Document Intelligence

Methods | Tools | Datasets

Most current Natural Language Processing approaches only work for plain texts, but real-world documents contain rich styles and layouts. One of my research focuses is to design methods that can understand these layouts and improve the NLP models.

Methods

Visual Layout Structures for Scientific Text Classification

Parsing the semantic categories for texts in scientific papers is one of most important and fundamental tasks for automated information extraction and parsing for scholarly documents. Although these documents are usually intricately styled, most existing work only uses the flattened text for modeling. We propose to use visual layout structures (VILA) to improve the text classification task, and the two proposed models either bring up 1.9% accuracy improvements or 47% efficiency improvements.

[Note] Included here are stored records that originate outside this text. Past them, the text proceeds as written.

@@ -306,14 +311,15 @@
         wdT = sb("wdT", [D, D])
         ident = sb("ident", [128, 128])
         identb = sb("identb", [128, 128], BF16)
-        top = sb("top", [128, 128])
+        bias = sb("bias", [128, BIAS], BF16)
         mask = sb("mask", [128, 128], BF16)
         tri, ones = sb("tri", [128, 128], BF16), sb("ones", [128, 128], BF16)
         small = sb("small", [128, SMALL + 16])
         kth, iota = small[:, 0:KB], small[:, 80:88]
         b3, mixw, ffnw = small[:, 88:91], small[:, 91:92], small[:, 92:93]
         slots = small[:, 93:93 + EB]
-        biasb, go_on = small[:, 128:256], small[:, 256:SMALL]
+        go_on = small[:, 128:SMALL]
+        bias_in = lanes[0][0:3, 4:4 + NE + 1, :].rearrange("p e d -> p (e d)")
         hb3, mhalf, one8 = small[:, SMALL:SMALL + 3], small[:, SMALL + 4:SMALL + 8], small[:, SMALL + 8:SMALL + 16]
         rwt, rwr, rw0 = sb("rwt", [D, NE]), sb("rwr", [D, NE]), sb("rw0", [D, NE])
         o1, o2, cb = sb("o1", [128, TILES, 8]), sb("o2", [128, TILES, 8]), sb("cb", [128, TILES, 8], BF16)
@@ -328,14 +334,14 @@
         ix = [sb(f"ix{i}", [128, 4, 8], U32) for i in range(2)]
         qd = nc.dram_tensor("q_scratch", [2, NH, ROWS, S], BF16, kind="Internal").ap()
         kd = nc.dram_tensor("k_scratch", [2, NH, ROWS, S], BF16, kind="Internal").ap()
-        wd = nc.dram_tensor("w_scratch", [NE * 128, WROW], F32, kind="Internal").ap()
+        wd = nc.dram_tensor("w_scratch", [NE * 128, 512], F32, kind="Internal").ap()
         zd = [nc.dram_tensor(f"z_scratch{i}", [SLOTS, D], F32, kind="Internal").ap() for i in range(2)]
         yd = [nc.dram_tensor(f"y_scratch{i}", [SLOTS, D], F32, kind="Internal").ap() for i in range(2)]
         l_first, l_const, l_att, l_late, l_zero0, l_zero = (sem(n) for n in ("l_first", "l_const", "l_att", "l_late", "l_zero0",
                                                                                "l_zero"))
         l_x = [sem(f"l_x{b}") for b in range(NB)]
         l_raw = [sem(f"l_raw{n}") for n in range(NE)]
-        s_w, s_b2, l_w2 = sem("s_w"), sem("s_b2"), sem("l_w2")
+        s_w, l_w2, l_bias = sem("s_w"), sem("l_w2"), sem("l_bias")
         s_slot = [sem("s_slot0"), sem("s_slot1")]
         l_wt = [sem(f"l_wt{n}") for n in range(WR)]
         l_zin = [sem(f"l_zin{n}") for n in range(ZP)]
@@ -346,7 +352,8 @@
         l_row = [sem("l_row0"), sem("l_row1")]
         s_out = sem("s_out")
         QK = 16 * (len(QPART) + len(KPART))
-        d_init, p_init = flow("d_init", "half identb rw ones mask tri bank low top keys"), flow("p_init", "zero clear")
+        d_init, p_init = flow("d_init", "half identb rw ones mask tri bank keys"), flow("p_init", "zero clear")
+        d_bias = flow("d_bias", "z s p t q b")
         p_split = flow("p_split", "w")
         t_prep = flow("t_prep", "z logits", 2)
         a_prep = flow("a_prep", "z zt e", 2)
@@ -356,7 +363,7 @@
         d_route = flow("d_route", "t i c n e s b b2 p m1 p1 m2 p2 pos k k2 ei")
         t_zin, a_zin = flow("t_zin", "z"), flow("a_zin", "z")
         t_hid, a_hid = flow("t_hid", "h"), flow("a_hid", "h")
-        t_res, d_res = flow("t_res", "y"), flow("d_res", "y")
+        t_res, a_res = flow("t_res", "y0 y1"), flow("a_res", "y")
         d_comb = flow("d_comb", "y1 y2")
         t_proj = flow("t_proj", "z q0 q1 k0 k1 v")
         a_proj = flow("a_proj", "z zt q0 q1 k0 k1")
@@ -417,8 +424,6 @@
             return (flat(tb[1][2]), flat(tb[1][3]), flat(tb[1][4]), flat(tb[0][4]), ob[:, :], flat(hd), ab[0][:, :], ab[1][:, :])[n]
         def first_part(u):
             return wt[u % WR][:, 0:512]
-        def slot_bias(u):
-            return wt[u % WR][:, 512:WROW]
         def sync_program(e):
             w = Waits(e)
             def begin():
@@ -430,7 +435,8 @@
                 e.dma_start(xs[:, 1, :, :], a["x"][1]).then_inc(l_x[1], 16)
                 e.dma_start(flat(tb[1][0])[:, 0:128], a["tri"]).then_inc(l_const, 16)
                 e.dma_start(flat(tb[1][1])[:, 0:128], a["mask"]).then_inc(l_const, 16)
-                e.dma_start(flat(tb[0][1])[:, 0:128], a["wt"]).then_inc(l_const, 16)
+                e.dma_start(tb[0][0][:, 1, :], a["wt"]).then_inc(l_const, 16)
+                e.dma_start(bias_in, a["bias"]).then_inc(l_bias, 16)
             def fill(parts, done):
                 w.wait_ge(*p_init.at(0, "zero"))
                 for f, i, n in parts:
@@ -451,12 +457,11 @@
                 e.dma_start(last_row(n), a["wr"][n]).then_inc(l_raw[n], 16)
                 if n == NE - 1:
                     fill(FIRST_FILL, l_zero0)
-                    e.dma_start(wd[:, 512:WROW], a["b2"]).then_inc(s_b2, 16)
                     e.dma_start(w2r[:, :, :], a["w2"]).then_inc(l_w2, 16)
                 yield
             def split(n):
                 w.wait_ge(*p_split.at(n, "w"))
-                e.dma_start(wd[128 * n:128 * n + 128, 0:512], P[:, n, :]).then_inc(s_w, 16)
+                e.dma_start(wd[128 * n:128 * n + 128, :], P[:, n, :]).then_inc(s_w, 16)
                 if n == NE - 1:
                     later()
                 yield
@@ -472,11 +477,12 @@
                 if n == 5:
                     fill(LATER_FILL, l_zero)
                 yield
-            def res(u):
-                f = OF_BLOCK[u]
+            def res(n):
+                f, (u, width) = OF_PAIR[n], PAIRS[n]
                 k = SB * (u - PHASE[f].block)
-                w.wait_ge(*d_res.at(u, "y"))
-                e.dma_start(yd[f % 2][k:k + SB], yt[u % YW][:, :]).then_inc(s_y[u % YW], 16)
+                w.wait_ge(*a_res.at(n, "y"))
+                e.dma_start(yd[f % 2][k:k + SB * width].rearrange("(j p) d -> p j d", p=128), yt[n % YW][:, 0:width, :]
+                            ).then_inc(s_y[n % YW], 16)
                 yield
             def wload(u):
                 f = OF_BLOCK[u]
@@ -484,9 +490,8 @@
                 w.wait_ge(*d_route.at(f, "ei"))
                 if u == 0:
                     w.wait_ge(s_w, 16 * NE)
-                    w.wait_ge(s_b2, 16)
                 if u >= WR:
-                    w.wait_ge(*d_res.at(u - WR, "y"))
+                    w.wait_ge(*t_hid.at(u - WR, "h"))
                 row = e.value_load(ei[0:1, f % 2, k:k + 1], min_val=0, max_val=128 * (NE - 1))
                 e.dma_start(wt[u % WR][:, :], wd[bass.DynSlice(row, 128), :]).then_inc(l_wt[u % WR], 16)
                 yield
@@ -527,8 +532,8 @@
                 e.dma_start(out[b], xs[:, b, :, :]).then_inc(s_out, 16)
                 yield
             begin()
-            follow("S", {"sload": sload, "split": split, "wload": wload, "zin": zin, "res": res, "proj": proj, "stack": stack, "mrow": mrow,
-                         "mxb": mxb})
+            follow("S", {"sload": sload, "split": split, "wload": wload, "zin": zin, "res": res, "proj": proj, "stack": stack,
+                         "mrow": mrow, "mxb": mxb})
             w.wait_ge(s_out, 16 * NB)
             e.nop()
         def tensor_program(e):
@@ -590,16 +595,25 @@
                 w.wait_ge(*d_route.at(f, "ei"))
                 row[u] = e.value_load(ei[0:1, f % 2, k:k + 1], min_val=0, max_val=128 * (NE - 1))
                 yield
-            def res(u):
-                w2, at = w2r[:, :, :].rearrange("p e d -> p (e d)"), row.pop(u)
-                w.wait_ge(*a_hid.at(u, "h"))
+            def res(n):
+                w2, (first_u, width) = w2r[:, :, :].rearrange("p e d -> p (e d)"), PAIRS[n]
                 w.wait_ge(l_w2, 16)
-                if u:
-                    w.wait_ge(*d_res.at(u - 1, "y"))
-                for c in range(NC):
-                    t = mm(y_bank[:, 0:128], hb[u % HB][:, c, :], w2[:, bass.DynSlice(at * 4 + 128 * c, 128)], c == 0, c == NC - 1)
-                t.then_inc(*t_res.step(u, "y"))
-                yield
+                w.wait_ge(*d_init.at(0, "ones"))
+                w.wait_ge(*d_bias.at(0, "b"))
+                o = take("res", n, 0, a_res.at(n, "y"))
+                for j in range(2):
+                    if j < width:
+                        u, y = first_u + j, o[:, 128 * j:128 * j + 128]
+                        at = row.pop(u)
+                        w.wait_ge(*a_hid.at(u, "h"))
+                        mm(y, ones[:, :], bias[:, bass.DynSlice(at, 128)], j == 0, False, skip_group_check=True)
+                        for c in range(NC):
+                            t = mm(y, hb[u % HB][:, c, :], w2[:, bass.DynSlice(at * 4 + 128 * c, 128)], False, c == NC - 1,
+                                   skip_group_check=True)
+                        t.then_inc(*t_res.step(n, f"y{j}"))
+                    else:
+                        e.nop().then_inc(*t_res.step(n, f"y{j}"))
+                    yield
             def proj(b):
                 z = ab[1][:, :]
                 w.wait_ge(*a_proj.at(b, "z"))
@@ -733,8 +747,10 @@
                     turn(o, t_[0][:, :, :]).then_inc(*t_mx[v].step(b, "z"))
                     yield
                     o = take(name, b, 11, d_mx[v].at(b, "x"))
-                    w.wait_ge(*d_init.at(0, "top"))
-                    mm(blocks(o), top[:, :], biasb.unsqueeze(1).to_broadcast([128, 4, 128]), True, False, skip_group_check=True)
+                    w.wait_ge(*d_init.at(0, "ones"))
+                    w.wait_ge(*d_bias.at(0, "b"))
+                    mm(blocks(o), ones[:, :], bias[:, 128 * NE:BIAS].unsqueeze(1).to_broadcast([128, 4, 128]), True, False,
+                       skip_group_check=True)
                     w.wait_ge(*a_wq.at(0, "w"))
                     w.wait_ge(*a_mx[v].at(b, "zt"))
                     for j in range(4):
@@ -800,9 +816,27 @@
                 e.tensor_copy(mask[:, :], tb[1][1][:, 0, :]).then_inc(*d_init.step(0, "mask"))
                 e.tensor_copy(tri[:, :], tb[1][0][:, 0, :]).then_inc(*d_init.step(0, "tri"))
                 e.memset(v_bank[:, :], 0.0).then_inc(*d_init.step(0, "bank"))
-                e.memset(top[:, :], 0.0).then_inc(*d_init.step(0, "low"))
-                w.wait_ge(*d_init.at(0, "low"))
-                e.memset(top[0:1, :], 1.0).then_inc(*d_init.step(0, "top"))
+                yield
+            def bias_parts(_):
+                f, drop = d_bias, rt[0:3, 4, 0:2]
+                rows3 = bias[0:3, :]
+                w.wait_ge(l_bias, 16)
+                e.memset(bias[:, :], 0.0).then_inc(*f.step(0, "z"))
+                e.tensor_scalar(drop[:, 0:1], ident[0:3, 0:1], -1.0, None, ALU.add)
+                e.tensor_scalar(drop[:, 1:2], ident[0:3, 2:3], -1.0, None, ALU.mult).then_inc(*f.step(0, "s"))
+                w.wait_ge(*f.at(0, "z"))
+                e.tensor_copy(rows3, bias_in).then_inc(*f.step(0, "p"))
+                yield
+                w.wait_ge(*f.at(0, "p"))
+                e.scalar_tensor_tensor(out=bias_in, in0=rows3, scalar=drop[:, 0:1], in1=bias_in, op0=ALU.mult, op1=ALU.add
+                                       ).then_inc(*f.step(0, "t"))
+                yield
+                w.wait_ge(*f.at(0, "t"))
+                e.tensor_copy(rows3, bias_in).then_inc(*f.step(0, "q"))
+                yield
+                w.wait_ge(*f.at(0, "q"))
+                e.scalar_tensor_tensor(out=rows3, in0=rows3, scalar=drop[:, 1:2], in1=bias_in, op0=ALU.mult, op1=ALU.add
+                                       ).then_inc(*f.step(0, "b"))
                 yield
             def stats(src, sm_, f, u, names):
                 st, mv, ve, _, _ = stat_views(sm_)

Object-Level Active Learning Based Layout Annotation

Object-Level Active Learning Based Layout Annotation, or OLALA, is a method that aims at simplifying the annotation of new layout detection datasets. It builds upon existing active learning methods, selecting only the most important object regions for labeling in practice. With the help of OLALA, we record an up-to 50% labeling efficiency improvement with less than 2% model accuracy reduction in simulation experiments.

Tools

LayoutParser

LayoutParser is a popular Python Library that aims to renovate the current document analysis with deep learning. It provides the infrastructure for both research and application for solving document-analysis related problems like layout analysis, character recognition, and many others.

PAWLS

PAWLS is an annotation tool designed specifically for the PDF document format. It supports span-based textual annotation, N-ary relations and freeform, non-textual bounding boxes, all of which can be exported in convenient formats for training multi-modal machine learning models.

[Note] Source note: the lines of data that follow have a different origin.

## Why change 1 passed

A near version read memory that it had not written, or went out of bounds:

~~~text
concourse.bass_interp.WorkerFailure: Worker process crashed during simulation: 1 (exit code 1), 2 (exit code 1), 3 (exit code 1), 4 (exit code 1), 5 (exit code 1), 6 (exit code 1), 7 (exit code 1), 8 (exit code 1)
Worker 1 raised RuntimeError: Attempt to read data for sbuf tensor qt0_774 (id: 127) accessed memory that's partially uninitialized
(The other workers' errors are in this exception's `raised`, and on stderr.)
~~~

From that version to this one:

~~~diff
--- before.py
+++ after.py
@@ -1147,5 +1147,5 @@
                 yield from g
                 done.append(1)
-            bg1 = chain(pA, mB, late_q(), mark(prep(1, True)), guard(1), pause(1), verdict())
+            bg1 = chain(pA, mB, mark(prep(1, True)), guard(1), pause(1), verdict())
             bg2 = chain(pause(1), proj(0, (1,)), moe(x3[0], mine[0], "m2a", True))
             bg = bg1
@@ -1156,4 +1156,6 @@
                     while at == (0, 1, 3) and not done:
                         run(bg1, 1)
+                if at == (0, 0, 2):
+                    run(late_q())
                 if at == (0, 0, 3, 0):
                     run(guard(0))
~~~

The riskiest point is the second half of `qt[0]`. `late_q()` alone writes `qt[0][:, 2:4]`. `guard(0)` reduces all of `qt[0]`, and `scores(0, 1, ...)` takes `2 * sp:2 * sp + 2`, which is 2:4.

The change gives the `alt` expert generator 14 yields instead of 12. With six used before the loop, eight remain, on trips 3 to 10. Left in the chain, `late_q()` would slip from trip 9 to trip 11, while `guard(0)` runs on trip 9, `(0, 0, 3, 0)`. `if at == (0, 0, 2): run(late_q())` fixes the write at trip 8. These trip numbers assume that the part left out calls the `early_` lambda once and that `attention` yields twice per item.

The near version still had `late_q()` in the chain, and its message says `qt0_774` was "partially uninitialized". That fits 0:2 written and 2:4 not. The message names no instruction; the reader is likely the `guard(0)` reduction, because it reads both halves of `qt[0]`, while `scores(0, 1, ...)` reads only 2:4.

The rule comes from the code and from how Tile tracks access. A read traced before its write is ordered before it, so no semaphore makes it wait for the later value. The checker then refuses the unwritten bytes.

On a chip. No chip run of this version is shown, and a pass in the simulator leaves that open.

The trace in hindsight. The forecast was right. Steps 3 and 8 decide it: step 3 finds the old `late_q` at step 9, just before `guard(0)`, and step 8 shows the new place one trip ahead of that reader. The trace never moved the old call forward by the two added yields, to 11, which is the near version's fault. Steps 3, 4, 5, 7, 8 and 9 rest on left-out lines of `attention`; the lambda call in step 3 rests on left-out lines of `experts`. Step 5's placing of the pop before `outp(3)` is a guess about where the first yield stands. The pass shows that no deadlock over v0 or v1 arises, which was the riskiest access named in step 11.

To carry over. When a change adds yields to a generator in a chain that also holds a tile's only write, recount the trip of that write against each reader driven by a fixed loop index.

Multi-Modal Document Analysis

Multi-Modal Document Analysis (MMDA) is our latest project that helps the joint analysis of document images, layouts, and texts. It aims to bring recent advancements from NLP research together with the existing technology for document layout analysis, and produce models and pipelines with yet even better accuracy and efficiency.

PACER Docket Parser

This tool is developed for parsing the PDF-based docket files and generates a structured representation for the case information that can be used for downstream analysis with ease.

Datasets

HJDataset

HJDataset is a large dataset of Historical Japanese Documents with Complex Layouts. The inputs are document image scans and the outputs are a collection of document region bounding boxes denoting the visual layout structure and reading order of the regions. It contains over 250,000 layout element annotations of seven types.

S2-VLUE

S2-VLUE is a benchmark suite to evaluate the scientific document understanding and parsing with visual layout information. The inputs are tokens (word and their positions) parsed from PDF files and the outputs are their semantic categories. It is released along with the VILA project.